Он, сощурившись, скосил глаза на свет, будто припоминая что-то, и, помолчав, продолжал:
— Все-то он, бывало, допытывался, какие ты тогда слова мне сказала, не переврал ли я чего. И раз спросит, и другой. А потом, смотришь, год пройдет или два — и опять он к тому же гнет. Меня инчас даже обида брала: стану ли я ему лгать? На что мне лгать? А он все на своем стоит и требует: 'Повтори, вспомни, как говорила. Душе моей, — говорит, — темной от тех слов помощь и свет…' Ты тогда сказала про чужую слезу, что из чужой, мол, слезы радости себе не вырастишь, — так, что ли?
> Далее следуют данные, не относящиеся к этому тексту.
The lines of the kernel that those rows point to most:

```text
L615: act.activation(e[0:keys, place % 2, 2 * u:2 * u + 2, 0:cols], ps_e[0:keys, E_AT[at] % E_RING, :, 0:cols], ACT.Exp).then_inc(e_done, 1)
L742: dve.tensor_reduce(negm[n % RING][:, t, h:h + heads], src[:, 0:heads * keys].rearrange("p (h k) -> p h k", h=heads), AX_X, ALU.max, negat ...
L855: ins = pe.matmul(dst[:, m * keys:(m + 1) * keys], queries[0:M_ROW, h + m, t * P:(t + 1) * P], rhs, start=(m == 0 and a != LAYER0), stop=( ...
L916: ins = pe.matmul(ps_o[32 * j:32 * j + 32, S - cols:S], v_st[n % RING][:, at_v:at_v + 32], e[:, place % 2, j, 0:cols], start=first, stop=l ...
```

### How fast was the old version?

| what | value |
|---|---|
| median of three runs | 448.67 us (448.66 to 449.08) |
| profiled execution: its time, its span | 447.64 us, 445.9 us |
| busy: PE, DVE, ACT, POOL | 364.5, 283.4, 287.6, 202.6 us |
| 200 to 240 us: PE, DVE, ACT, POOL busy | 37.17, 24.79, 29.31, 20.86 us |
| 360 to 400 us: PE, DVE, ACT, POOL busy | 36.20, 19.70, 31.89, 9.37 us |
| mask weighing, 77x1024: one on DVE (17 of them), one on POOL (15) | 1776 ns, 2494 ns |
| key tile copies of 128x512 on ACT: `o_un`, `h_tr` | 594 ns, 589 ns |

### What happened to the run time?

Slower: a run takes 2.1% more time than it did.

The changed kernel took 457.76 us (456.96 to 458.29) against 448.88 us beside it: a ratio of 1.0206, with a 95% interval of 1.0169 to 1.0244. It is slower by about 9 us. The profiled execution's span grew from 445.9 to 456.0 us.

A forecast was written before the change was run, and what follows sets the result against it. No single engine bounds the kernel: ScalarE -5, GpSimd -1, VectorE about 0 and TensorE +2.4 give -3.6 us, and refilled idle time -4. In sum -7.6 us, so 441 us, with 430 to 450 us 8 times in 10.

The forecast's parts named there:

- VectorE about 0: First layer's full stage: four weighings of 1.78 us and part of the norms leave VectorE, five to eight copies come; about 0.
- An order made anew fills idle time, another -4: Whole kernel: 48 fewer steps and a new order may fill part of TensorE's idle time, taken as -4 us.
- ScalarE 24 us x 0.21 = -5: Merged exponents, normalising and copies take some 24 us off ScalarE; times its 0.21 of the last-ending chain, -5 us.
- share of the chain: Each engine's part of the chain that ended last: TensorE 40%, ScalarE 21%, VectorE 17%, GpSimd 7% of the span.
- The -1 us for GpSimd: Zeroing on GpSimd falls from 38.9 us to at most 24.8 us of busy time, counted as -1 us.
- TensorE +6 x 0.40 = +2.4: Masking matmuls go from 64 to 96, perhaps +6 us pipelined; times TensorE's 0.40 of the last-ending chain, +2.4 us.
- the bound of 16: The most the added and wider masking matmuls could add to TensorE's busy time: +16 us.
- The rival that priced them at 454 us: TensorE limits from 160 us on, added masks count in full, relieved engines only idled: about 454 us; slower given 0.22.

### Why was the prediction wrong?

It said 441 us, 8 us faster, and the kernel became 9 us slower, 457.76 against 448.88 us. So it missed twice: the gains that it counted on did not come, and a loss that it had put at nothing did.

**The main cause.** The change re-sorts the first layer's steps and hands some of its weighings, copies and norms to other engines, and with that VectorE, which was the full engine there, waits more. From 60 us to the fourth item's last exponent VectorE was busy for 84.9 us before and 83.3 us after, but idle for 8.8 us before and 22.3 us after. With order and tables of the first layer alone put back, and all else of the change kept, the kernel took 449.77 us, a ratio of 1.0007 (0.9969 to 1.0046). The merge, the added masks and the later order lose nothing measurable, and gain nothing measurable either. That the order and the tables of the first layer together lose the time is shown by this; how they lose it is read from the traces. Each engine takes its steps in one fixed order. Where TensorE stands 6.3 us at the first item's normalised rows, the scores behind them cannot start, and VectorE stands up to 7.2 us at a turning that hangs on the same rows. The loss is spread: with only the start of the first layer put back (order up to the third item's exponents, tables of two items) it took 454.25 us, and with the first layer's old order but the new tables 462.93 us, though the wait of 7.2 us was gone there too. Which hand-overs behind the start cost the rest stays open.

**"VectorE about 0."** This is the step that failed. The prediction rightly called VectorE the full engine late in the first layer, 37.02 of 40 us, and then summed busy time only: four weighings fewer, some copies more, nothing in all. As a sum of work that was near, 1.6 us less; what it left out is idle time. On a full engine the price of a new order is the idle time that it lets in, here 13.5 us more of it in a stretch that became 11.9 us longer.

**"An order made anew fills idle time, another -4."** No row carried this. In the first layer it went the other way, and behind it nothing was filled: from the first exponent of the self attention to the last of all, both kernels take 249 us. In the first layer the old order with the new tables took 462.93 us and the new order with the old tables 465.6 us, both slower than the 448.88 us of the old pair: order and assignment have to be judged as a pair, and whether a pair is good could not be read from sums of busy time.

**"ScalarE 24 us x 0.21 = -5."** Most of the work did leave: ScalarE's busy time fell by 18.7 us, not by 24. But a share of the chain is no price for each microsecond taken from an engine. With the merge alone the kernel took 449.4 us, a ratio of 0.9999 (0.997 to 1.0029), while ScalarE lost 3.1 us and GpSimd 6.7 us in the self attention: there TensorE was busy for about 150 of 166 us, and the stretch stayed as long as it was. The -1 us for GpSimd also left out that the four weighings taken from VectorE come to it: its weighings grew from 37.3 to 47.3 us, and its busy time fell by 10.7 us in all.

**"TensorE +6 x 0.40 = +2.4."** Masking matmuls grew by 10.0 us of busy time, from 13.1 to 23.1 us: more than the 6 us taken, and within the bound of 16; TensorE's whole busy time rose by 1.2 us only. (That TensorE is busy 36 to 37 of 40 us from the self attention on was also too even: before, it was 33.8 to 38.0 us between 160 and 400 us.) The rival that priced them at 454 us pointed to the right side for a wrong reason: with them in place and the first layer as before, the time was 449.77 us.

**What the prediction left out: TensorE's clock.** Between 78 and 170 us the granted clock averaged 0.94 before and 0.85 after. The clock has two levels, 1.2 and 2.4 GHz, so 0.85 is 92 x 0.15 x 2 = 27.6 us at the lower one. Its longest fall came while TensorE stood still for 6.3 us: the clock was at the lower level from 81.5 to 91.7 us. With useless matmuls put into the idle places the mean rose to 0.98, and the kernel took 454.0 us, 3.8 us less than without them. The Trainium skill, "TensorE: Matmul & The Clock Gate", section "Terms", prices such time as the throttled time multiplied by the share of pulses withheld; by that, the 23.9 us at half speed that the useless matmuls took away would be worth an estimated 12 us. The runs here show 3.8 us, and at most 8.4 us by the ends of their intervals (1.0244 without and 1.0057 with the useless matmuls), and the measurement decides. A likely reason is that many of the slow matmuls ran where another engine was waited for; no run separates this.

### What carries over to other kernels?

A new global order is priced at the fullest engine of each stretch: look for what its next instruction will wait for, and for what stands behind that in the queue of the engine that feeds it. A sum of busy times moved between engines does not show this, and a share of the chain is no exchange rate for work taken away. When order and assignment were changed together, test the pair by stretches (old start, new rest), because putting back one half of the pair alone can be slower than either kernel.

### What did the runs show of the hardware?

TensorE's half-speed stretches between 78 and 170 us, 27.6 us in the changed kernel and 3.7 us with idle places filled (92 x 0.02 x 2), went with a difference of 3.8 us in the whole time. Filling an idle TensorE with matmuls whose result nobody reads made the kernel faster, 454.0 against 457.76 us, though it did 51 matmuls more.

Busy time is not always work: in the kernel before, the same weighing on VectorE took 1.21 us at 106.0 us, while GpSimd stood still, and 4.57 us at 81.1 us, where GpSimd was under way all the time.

Вот это твое слово он все из меня и тянул. 'Такое, — говорит, — она сумела сказать, что меня, — говорит, — как услышу, точно медвежьим когтем по спине продерет'.
Прокопий помолчал.
— А потом время прошло, сколько годов, сколько снегов, не упомню, — заговорил он опять усталым голосом, — и не было у нас с ним больше речи о тебе. И только вот два года назад, когда на булгар вторицей шли и у него на ночлеге, перед волжской переправой, Борисов меч украли, он и сам всю ночь не спал, и мне не давал. Все чудилось ему, что это смерть подала ему голос. Тут-то на рассвете, как мы с ним над Волгой стояли (а время было осеннее, глухое, студеное: под ногами ледок похрустывал) и смотрели мы с ним, как последние чирки на черной волне покачиваются, тут-то он опять ни с того ни с сего про тебя спросил. 'А скажи ты мне, — говорит, — Прошка, про какой, — говорит, — она свой старый грех тогда помянула? Откуда, — говорит, — быть греху?' А я-то что знаю?.. Не о том веду речь, о чем велено! — сам себя перебил Прокопий, сердито махнув рукой. — Только тебя травлю.
Гашин кудрявый сынишка перелег во сне со спины на бочок, выронив из руки красную бечевку. Гаша, не просыпаясь, поворотила голову, показав другую, разгоревшуюся щеку, на которой чуть оттиснулся след смятой наволоки.
Густые ресницы Кучковны были опущены. Из-под них катились одна за другой крупные слезы.
Прокопий поднялся со скамейки, оправил выложенный серебряными бляхами пояс и заговорил иным, более твердым голосом:
— А велено сказать вот что: 'Луна на небе…' Да нешто сумею так сказать, как он?.. 'Луна, — говорит, — что ни месяц перевертывается свётху намолод, а человеку так не перевернуться'. Глаже да складней как-то у него выходило, да уж не вспомню как. Чего там! Ты и так поймешь. 'Я, — говорит, — стар, и она, — говорит, — не молода. Чего смолоду не нашли, того старым не искать. Пусть живет, — говорит, — как жила. Как горела свеча, так пускай и горит. А я, — говорит, — и тому довольно радуюсь, что хоть одиножды успел себя перемочь и той свечи не погасил. Недешево досталось, да что потерял, о том тужить не след. Дорого платил — крепче берегу'. И еще так говорил…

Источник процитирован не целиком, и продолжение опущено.